- Opening Delimiter -
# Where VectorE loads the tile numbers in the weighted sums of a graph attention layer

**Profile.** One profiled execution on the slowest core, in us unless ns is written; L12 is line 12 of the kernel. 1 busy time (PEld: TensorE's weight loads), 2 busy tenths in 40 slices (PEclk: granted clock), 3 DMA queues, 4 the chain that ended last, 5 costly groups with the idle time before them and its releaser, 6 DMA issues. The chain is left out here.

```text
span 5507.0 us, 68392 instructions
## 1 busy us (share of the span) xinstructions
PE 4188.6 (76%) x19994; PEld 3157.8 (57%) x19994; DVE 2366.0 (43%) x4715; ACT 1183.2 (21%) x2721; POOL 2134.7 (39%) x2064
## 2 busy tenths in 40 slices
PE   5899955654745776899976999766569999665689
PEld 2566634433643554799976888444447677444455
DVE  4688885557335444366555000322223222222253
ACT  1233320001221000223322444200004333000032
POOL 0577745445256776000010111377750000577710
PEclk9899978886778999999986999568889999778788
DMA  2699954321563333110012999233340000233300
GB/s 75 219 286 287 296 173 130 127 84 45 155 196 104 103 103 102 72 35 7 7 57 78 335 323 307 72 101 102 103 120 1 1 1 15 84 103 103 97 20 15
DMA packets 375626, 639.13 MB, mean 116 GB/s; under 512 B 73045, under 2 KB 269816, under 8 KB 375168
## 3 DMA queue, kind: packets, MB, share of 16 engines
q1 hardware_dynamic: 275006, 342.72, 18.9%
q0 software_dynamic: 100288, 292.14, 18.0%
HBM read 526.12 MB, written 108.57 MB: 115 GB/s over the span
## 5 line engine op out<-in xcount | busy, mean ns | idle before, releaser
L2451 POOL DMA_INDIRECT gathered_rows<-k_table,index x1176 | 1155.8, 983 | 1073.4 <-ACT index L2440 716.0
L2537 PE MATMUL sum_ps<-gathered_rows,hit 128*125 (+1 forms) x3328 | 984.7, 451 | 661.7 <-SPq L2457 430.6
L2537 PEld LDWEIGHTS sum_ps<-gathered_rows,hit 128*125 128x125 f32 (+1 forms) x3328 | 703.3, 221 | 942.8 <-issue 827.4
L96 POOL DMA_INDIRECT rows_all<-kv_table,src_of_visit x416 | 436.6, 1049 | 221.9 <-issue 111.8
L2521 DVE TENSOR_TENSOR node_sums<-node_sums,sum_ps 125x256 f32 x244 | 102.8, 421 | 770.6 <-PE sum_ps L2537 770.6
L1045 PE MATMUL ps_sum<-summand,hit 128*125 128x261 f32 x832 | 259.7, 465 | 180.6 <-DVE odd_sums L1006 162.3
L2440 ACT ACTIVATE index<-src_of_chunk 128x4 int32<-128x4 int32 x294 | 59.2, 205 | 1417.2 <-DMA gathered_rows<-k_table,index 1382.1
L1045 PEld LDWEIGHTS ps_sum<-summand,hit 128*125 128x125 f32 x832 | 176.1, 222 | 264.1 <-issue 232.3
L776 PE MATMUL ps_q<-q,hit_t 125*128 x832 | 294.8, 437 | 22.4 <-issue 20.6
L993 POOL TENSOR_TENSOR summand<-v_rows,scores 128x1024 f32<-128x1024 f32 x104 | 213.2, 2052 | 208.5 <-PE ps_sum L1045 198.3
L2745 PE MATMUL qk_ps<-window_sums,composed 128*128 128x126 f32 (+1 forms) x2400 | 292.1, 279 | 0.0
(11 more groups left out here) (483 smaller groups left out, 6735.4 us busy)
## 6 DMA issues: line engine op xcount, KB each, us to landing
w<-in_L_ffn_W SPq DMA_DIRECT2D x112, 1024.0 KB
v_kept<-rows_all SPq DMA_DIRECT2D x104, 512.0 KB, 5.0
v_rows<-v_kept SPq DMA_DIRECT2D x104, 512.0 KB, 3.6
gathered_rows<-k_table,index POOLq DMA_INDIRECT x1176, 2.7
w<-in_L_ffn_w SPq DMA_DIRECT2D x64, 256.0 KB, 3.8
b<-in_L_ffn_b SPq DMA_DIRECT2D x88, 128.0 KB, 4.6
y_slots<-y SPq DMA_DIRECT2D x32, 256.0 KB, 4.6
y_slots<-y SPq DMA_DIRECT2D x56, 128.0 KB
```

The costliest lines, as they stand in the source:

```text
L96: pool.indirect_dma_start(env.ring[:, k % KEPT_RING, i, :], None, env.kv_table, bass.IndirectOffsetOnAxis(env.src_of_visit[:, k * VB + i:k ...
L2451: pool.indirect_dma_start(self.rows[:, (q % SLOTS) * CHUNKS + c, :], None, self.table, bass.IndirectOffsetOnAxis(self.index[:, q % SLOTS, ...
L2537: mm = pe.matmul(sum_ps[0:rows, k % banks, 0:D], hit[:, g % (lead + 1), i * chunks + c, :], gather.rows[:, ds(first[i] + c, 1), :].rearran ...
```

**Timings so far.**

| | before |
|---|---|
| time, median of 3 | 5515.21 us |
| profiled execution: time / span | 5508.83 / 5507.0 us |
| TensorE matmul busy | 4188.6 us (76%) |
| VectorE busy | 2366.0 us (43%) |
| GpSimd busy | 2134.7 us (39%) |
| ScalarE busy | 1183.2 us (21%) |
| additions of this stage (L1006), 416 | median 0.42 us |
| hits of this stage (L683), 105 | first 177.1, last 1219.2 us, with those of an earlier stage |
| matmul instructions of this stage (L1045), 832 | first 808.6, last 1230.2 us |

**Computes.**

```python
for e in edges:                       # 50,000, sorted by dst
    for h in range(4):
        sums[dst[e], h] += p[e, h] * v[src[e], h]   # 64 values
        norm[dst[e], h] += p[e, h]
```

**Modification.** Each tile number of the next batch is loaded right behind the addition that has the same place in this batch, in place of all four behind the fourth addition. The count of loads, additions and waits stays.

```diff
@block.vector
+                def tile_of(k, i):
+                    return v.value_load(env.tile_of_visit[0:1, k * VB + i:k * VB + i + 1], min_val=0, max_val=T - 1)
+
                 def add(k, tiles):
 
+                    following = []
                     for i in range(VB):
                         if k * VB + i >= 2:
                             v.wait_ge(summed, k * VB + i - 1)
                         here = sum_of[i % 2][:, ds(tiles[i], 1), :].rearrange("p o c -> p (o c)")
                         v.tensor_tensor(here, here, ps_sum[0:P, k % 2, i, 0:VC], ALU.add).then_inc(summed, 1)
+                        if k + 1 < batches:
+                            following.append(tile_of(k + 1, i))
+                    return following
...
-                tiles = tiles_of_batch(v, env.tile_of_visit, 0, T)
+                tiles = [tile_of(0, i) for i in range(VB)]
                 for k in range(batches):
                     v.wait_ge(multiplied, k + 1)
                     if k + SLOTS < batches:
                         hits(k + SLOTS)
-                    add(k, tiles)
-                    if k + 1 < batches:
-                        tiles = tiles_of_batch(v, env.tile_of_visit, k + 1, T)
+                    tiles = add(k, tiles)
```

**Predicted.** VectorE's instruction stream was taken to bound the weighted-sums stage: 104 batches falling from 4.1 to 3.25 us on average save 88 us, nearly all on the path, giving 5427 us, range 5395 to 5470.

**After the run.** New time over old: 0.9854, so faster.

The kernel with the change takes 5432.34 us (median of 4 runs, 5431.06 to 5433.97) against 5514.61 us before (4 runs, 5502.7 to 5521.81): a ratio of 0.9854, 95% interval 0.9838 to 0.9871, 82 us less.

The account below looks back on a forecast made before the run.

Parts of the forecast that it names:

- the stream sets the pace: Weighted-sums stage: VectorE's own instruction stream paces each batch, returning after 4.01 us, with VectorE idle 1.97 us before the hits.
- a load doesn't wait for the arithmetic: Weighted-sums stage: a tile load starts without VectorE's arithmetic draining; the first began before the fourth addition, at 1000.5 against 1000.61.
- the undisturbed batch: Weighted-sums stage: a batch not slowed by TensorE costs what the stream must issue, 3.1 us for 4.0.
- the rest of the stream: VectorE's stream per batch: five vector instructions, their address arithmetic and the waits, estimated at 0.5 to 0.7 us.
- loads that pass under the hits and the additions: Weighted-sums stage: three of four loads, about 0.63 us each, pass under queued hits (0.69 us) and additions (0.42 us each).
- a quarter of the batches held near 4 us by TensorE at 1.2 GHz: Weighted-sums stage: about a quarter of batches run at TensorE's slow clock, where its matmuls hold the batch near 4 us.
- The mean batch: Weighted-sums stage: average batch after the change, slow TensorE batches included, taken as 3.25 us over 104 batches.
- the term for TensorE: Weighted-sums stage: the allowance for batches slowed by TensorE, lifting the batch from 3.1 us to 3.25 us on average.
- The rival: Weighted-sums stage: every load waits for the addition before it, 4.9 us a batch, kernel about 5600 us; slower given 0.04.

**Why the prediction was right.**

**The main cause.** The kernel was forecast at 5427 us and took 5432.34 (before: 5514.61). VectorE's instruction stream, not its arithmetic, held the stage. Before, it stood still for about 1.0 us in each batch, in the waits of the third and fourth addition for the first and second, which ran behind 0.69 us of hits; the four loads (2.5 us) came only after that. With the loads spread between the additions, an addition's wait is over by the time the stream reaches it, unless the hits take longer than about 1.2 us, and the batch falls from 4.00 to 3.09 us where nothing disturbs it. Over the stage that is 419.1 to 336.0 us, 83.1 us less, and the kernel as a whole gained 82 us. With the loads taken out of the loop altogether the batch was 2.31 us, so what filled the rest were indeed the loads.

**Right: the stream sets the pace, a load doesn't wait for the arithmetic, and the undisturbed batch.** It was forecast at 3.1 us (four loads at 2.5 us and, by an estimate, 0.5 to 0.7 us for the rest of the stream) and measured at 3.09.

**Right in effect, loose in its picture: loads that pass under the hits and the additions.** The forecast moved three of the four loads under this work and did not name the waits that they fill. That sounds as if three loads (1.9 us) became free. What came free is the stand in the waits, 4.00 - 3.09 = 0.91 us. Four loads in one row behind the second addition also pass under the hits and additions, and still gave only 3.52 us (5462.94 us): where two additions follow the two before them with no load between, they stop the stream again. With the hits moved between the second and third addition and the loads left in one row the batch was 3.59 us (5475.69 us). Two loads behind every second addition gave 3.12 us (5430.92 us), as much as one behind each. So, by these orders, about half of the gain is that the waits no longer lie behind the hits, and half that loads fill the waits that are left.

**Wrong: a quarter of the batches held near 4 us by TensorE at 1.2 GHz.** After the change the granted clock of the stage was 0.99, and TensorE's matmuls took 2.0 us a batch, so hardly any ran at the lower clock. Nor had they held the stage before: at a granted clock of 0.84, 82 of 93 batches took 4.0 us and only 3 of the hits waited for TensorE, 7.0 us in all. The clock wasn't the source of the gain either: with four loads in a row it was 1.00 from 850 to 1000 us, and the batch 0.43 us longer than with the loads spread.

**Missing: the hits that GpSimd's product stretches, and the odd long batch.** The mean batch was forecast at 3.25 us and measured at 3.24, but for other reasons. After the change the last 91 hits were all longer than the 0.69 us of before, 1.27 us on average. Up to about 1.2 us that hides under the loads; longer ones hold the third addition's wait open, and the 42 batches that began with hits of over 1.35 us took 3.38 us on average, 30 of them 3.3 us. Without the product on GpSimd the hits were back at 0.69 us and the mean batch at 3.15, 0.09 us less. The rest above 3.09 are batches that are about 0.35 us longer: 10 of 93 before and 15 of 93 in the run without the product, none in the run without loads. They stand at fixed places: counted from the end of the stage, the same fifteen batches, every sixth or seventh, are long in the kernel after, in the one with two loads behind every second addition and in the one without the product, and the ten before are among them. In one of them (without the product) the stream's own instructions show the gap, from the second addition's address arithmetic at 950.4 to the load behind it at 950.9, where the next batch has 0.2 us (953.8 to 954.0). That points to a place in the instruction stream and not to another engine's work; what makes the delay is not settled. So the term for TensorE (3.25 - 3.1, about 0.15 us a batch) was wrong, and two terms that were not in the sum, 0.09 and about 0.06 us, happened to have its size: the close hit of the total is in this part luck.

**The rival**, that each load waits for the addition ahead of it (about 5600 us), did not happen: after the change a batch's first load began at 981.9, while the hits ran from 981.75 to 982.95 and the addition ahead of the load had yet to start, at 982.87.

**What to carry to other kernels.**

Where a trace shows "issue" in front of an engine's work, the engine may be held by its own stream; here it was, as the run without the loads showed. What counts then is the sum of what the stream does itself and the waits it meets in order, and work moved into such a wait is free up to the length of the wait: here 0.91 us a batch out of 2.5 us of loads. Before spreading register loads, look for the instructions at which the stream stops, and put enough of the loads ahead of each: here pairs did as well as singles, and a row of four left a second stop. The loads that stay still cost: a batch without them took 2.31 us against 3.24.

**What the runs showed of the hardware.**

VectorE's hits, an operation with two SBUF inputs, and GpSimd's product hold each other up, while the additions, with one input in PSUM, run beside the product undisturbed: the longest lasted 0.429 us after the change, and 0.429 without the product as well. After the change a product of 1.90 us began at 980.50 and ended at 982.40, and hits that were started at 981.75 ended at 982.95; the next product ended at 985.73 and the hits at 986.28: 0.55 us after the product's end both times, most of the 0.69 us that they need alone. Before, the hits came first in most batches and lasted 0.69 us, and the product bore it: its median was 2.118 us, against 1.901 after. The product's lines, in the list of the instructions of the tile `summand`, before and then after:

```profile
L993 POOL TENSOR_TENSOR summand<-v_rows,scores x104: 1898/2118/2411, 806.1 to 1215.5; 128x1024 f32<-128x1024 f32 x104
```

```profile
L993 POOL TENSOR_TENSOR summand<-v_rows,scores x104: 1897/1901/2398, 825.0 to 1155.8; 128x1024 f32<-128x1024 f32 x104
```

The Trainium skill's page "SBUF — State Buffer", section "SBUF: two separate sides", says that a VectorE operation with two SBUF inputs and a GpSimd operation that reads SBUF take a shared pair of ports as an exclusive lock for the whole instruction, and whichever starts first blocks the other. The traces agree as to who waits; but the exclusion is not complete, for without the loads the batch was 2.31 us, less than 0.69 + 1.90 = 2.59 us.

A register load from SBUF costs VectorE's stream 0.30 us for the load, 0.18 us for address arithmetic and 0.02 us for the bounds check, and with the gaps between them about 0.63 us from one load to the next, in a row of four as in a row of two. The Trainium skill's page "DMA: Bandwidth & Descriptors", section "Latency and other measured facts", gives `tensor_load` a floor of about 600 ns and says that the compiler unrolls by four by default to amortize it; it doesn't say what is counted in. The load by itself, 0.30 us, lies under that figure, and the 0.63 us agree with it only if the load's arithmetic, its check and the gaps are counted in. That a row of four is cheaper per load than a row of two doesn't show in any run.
- Closing Delimiter -
Description of the task =
Scan the material for the string "starts". Copy each line where it appears.

Final answer =
- a load doesn't wait for the arithmetic: Weighted-sums stage: a tile load starts without VectorE's arithmetic draining; the first began before the fourth addition, at 1000.5 against 1000.61.
The Trainium skill's page "SBUF — State Buffer", section "SBUF: two separate sides", says that a VectorE operation with two SBUF inputs and a GpSimd operation that reads SBUF take a shared pair of ports as an exclusive lock for the whole instruction, and whichever starts first blocks the other. The traces agree as to who waits; but the exclusion is not complete, for without the loads the batch was 2.31 us, less than 0.69 + 1.90 = 2.59 us.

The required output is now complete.